Les raisons pour lesquelles les gardiens pensent que les chiens apprécient le sport sont qu’ils ont l’air motivés (37,5 %), heureux (31,3 %), excités (22,9 %), impatients (8,3 %), concentrés (5,2 %), demandeurs (5,2 %), attentifs (3,1 %) et qu’ils sont nés pour cela (3,1 %). Les éléments que les participants pensent que leur chien apprécie le plus dans ce sport sont l’activité physique (90,3%), le partage avec son humain (82,8%), passer du temps à l’extérieur (56,0%), la stimulation mentale (29,9%), la socialisation avec d’autres chiens (20,2%) et la socialisation avec d’autres humains (3,0%) (Figure 3).

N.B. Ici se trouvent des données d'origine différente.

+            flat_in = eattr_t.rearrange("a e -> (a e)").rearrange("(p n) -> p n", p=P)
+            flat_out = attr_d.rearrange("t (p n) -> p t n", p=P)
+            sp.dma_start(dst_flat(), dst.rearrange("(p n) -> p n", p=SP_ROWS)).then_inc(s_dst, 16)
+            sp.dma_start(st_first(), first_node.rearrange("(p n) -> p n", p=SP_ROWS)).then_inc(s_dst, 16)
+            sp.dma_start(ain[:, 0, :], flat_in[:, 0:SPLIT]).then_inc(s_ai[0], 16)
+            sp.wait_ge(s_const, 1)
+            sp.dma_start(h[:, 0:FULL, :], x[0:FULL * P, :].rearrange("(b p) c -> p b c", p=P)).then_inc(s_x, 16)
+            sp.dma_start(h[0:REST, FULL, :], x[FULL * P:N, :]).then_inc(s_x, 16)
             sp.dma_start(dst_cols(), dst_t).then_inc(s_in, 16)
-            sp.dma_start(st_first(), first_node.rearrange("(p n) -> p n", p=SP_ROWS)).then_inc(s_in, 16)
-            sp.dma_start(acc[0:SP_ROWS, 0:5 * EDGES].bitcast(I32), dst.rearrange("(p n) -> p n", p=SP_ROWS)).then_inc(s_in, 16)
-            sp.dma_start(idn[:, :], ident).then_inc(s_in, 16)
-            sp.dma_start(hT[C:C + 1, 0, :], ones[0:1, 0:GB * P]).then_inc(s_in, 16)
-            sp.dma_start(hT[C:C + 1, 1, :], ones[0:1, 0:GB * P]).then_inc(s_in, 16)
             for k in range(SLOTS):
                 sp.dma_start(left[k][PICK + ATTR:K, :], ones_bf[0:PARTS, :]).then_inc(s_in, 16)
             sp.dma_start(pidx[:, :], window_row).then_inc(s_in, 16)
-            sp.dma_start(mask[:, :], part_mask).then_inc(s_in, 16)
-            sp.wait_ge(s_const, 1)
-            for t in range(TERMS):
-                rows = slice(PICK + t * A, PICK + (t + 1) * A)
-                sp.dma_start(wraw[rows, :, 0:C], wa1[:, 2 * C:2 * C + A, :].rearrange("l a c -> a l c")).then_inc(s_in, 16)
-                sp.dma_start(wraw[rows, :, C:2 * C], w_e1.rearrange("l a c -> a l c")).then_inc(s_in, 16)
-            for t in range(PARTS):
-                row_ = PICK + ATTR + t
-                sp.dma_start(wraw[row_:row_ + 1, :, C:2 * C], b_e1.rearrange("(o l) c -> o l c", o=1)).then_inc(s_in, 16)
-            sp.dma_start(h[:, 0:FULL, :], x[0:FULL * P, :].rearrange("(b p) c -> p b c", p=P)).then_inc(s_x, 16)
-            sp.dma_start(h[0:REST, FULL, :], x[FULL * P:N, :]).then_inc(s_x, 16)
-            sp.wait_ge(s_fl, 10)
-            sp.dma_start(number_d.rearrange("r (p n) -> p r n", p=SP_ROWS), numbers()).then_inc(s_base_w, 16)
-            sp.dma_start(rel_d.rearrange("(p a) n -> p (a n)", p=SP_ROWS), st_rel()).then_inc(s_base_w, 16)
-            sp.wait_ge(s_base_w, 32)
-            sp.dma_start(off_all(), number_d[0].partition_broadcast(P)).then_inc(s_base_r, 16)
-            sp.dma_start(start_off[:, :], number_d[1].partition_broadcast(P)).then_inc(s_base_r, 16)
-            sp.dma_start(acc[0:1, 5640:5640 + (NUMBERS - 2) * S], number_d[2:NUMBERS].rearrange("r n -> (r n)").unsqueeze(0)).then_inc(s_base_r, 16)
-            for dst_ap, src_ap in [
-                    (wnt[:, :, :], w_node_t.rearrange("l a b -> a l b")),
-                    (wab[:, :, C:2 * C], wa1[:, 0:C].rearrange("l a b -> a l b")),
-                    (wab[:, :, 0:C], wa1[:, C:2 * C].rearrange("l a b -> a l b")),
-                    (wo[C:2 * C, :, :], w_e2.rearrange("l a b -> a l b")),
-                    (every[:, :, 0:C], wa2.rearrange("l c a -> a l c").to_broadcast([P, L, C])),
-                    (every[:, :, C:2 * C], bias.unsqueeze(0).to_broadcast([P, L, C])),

C. Impact sur la relation chien-humain
Ce que les répondants apprécient le plus dans la pratique de ces sports est de partager une activité avec leur chien (97,8%), de faire un effort physique (71,6%), de passer du temps à l’extérieur (59,7%), de socialiser avec d’autres personnes (25,4%), et une personne a déclaré ne pas aimer ce sport et le faire pour son chien.
75,9% ont déclaré avoir remarqué un changement dans leur relation avec leur chien depuis qu’ils pratiquent des sports de traction mono-chien. 100% des personnes ayant remarqué un changement pensent que leur relation s’est améliorée et qu’elles sont plus proches de leur chien. Aucune d’entre elles ne pense que leur relation s’est détériorée. Parmi les personnes qui ont remarqué un changement, 81,5% ont parlé de complicité, de proximité ou de confiance, tandis que 40,7% ont parlé de compréhension, de communication, de connaissance et d’attention. Parmi les répondants qui participent à des compétitions, 58,8% ont déclaré que la pratique de la compétition augmentait encore plus la qualité de leur relation avec leur chien.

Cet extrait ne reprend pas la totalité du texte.